[Records from a collection]
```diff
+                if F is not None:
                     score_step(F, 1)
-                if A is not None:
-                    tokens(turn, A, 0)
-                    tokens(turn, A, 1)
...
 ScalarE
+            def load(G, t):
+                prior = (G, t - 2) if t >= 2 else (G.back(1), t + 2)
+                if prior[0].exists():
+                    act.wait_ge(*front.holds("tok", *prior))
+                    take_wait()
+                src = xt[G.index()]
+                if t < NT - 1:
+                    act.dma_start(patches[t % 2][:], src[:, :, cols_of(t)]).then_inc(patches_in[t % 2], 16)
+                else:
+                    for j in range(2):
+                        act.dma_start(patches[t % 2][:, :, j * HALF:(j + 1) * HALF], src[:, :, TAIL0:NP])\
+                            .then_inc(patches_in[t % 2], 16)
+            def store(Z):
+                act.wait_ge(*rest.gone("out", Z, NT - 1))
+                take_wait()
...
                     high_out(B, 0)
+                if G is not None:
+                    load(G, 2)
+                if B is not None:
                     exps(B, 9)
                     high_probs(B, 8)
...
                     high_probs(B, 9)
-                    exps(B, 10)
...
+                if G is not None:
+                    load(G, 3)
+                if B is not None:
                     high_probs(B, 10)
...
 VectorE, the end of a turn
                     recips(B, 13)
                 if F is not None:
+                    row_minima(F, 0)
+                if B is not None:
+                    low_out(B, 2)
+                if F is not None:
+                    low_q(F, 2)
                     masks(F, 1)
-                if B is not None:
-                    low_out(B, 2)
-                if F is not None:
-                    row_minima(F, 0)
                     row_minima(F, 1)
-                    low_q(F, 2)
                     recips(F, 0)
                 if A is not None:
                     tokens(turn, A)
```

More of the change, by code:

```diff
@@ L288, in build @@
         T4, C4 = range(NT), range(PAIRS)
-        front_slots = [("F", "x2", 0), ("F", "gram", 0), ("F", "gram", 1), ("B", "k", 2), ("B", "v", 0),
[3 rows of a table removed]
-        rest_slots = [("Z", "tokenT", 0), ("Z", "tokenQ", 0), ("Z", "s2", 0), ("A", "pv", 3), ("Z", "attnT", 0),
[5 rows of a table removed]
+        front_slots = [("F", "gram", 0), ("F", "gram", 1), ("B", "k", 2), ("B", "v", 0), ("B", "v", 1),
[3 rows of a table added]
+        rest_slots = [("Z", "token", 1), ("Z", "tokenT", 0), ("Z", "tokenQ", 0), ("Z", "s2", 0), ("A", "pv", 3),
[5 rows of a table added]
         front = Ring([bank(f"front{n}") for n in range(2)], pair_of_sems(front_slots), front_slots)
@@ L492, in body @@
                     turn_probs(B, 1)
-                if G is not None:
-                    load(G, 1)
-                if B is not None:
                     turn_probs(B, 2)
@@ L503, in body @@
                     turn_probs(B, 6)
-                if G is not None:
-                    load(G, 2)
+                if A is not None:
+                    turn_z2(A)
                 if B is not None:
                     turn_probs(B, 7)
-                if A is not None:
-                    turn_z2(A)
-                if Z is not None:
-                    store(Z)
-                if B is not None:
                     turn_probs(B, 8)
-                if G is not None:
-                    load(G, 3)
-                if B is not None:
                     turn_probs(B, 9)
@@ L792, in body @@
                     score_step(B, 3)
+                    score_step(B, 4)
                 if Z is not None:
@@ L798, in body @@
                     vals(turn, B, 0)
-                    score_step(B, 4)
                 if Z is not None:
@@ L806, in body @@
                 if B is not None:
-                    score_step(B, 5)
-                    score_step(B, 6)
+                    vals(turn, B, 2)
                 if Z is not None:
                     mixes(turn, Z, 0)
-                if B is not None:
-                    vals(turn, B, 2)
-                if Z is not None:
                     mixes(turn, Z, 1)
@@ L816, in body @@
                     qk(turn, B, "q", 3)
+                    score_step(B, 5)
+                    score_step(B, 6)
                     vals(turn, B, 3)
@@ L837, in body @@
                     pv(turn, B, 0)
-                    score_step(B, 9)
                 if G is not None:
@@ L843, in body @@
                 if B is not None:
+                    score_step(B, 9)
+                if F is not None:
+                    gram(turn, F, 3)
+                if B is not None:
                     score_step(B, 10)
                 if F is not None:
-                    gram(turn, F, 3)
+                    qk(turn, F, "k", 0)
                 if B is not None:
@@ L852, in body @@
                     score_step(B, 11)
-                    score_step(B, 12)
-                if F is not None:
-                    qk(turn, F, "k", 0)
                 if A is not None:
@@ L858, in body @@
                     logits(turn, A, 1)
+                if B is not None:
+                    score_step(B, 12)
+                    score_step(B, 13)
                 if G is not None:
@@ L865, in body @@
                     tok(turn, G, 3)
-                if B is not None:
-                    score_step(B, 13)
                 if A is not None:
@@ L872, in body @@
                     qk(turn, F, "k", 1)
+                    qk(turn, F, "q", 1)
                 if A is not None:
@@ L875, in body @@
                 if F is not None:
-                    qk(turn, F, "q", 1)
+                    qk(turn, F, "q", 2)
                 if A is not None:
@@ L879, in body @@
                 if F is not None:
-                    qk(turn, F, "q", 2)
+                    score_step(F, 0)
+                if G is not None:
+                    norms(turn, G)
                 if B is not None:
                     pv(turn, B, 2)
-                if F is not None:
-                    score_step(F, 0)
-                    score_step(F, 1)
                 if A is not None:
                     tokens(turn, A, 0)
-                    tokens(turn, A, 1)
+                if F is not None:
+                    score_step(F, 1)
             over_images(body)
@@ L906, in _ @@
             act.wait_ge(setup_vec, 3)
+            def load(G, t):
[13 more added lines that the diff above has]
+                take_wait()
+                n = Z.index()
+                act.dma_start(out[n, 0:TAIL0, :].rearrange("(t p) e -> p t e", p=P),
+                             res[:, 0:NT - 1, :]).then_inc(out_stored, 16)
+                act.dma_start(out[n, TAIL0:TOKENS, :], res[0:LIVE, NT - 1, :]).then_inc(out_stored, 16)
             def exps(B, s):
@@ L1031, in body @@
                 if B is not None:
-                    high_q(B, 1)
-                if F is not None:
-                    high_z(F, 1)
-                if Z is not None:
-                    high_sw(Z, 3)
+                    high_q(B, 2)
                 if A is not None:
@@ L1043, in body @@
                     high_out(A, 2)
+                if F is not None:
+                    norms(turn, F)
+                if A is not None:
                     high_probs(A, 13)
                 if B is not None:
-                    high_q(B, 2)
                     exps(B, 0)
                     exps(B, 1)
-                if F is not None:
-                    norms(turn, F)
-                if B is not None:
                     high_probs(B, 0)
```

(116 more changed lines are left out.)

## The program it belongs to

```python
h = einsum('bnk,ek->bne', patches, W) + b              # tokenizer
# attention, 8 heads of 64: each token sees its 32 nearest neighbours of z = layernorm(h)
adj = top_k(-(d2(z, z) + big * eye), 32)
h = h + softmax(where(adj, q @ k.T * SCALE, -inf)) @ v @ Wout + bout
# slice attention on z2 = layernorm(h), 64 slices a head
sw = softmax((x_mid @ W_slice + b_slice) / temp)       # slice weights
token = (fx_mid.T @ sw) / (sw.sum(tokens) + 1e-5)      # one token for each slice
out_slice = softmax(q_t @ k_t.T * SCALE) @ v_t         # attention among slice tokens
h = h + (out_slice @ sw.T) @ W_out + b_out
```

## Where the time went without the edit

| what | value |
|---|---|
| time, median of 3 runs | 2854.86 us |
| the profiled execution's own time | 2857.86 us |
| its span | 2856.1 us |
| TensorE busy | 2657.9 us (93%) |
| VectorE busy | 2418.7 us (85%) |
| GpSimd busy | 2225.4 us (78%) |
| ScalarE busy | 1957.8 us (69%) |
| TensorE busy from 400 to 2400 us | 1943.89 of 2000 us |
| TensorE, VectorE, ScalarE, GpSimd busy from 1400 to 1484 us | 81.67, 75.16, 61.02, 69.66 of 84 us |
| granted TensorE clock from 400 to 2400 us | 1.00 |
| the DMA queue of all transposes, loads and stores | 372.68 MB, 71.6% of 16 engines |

> **EXERCISE BRIEF**:
Only the lines that hold the word "vals" are wanted; each should be pulled from the records.

> **TASK SOLUTION**:
                     vals(turn, B, 0)
+                    vals(turn, B, 2)
-                    vals(turn, B, 2)
                     vals(turn, B, 3)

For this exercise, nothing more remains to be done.